*WORK REQUEST*
Keep to one stretch of the data below, the lines from the one with "- the norm off" up to and including the one with "### Why was", and return that stretch exactly.
BEGIN SOURCE INFORMATION
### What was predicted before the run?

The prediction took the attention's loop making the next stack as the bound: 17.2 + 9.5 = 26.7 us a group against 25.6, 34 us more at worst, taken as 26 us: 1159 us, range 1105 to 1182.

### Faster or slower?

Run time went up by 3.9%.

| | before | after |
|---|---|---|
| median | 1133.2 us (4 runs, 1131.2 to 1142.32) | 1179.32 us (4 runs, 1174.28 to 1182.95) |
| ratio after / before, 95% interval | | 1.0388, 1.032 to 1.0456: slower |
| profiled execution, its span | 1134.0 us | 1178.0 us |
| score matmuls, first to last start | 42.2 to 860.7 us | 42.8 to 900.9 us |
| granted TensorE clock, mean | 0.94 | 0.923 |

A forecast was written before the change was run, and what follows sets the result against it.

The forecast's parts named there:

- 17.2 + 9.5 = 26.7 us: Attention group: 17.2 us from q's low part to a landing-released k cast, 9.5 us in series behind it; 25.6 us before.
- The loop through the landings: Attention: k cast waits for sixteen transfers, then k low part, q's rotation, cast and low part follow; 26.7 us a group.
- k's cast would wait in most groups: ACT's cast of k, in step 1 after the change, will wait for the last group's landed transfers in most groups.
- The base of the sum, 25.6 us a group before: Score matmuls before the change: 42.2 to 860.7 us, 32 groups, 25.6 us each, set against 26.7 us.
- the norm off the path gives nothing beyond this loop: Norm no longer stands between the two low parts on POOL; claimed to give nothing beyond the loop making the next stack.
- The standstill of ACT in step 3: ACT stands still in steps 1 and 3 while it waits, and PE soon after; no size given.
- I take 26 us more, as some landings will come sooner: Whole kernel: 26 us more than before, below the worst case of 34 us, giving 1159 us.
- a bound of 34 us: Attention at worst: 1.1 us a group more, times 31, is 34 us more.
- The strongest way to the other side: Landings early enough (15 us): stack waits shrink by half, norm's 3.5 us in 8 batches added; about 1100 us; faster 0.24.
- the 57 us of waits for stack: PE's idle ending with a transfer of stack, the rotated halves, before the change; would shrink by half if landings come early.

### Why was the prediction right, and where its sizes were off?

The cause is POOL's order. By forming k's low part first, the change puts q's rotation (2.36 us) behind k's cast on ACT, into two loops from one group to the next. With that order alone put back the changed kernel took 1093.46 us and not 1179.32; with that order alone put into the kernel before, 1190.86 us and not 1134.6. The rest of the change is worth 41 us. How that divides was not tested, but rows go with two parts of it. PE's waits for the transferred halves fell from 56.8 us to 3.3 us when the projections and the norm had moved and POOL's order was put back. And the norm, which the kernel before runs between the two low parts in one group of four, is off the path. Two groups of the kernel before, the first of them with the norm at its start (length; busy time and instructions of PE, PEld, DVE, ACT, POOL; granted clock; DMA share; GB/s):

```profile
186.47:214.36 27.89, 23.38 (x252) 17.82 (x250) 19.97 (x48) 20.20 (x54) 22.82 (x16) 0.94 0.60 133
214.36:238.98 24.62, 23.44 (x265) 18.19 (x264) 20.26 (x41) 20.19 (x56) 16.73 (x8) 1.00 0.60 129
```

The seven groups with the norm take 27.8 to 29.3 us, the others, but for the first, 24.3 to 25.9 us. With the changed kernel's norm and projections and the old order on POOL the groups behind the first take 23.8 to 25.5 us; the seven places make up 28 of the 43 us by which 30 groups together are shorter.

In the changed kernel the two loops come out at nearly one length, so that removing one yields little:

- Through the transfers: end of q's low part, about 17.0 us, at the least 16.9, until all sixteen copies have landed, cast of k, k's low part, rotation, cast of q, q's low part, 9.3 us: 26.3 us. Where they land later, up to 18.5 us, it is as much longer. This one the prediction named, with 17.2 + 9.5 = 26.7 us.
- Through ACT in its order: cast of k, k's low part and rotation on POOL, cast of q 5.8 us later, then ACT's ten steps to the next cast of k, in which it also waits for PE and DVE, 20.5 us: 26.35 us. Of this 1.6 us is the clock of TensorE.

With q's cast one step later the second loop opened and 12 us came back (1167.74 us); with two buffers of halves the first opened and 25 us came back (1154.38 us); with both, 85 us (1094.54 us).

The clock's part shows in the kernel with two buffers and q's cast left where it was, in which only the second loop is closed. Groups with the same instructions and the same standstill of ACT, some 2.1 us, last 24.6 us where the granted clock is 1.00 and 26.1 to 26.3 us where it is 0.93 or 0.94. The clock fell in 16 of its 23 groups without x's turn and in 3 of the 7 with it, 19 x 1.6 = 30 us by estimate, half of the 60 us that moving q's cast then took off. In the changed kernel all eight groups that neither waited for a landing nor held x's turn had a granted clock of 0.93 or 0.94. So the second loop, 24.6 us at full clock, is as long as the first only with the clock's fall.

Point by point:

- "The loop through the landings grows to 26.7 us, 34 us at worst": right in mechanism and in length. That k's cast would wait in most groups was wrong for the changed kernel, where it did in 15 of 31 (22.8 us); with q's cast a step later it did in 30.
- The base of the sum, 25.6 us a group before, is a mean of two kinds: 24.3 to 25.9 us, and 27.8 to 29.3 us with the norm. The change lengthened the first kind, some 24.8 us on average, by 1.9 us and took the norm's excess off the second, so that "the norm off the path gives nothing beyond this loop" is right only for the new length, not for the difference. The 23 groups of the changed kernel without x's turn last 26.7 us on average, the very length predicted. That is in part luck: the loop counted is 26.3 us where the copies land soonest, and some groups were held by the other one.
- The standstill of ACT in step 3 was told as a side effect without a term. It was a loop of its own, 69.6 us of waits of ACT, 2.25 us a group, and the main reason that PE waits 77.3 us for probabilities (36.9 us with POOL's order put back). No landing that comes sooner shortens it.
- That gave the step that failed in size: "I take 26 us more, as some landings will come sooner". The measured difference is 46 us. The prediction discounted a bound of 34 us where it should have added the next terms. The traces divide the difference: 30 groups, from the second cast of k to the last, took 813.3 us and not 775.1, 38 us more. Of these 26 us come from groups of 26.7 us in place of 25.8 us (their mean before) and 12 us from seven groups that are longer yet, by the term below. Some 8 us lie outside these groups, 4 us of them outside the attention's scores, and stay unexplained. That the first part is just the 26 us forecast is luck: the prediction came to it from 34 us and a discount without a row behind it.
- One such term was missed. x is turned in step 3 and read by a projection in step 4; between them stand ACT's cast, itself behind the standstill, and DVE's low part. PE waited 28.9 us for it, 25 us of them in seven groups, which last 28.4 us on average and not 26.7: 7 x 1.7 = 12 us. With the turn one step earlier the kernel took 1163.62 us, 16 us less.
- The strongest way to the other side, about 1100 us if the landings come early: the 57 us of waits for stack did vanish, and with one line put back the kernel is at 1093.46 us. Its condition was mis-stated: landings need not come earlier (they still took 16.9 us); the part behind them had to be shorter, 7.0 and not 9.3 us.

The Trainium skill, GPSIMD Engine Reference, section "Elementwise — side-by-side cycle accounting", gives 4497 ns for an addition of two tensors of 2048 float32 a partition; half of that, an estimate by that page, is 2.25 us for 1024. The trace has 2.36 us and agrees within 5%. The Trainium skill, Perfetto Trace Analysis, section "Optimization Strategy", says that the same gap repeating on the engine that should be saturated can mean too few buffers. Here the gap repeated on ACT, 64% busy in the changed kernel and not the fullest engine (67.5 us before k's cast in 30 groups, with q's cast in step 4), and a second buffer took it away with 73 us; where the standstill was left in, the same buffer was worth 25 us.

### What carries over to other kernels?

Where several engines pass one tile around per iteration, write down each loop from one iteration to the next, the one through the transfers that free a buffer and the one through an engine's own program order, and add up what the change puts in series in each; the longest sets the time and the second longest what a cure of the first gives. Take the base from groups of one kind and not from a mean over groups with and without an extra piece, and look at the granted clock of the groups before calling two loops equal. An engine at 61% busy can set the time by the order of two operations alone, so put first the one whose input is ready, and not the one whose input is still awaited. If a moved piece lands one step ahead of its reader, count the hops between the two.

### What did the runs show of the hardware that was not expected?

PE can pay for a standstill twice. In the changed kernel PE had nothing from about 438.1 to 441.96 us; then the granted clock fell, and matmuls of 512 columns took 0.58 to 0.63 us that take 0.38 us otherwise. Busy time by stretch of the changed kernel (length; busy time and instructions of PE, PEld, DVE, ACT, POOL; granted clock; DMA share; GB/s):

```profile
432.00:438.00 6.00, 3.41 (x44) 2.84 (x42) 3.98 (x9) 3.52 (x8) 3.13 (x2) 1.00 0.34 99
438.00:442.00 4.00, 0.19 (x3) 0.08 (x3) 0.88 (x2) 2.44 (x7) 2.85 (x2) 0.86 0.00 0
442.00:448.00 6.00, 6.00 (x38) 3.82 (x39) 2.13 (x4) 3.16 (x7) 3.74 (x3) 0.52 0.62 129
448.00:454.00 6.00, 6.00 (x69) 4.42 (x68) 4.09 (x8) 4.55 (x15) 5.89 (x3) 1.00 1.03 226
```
END SOURCE INFORMATION
*EXERCISE OUTPUT*
- the norm off the path gives nothing beyond this loop: Norm no longer stands between the two low parts on POOL; claimed to give nothing beyond the loop making the next stack.
- The standstill of ACT in step 3: ACT stands still in steps 1 and 3 while it waits, and PE soon after; no size given.
- I take 26 us more, as some landings will come sooner: Whole kernel: 26 us more than before, below the worst case of 34 us, giving 1159 us.
- a bound of 34 us: Attention at worst: 1.1 us a group more, times 31, is 34 us more.
- The strongest way to the other side: Landings early enough (15 us): stack waits shrink by half, norm's 3.5 us in 8 batches added; about 1100 us; faster 0.24.
- the 57 us of waits for stack: PE's idle ending with a transfer of stack, the rotated halves, before the change; would shrink by half if landings come early.

### Why was the prediction right, and where its sizes were off?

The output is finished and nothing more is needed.